§ **Your task**
Every line of the entries below that includes "cores" belongs in the answer, copied as written.

§ **The records**
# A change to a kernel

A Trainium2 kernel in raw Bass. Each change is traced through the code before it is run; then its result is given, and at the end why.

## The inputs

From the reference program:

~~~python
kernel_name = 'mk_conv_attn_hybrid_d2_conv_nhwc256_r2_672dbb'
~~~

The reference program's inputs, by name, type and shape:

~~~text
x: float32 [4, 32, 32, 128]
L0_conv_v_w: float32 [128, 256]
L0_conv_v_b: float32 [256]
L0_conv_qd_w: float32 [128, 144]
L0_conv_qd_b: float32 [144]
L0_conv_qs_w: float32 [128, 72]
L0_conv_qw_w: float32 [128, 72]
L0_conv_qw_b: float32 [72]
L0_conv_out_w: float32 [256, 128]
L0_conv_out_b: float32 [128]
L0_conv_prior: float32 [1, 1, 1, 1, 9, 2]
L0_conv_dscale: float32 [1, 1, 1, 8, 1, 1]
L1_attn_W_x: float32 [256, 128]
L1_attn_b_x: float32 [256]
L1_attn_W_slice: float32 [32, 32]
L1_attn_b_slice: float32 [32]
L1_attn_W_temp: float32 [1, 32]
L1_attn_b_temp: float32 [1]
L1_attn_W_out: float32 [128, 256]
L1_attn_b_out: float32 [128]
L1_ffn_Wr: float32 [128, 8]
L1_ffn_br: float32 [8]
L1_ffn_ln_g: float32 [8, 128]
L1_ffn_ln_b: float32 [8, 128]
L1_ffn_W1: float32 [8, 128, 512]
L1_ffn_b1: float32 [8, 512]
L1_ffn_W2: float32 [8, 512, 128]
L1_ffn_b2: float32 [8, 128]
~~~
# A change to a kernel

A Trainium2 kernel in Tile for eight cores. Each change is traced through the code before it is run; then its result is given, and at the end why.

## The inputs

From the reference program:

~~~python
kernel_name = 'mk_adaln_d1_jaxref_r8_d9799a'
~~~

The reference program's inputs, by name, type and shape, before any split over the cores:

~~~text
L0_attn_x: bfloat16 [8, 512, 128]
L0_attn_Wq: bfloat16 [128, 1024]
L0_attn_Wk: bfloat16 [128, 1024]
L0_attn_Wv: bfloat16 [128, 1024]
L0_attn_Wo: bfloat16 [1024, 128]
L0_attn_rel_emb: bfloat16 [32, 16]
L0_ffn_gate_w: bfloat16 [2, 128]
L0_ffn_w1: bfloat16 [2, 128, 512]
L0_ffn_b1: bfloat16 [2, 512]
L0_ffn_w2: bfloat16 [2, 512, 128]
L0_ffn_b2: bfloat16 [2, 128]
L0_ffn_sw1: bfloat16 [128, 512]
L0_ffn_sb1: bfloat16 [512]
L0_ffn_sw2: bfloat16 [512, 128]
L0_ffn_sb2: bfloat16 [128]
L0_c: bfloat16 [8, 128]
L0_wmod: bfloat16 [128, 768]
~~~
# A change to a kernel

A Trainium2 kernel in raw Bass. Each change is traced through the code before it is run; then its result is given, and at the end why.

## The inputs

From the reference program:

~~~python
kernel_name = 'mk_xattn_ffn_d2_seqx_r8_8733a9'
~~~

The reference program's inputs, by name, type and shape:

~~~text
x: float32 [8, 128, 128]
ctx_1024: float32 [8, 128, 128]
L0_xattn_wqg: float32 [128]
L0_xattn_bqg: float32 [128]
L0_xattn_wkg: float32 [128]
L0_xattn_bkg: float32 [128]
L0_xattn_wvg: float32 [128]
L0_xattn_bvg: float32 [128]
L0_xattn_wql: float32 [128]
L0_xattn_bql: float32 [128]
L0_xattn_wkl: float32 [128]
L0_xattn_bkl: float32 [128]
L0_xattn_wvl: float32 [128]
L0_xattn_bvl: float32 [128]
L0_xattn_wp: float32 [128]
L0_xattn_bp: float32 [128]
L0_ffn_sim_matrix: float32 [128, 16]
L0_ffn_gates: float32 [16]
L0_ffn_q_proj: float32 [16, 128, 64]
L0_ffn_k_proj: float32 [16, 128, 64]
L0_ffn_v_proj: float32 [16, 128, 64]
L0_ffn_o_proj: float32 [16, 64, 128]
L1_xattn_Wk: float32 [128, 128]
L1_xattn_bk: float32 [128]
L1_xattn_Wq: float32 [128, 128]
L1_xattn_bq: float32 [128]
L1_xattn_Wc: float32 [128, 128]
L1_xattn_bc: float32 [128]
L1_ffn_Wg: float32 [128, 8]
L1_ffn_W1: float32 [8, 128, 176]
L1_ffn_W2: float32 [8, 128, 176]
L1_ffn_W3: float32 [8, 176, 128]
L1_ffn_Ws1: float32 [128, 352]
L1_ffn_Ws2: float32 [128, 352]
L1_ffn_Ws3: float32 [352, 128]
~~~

§ **Your response**
A Trainium2 kernel in Tile for eight cores. Each change is traced through the code before it is run; then its result is given, and at the end why.
The reference program's inputs, by name, type and shape, before any split over the cores:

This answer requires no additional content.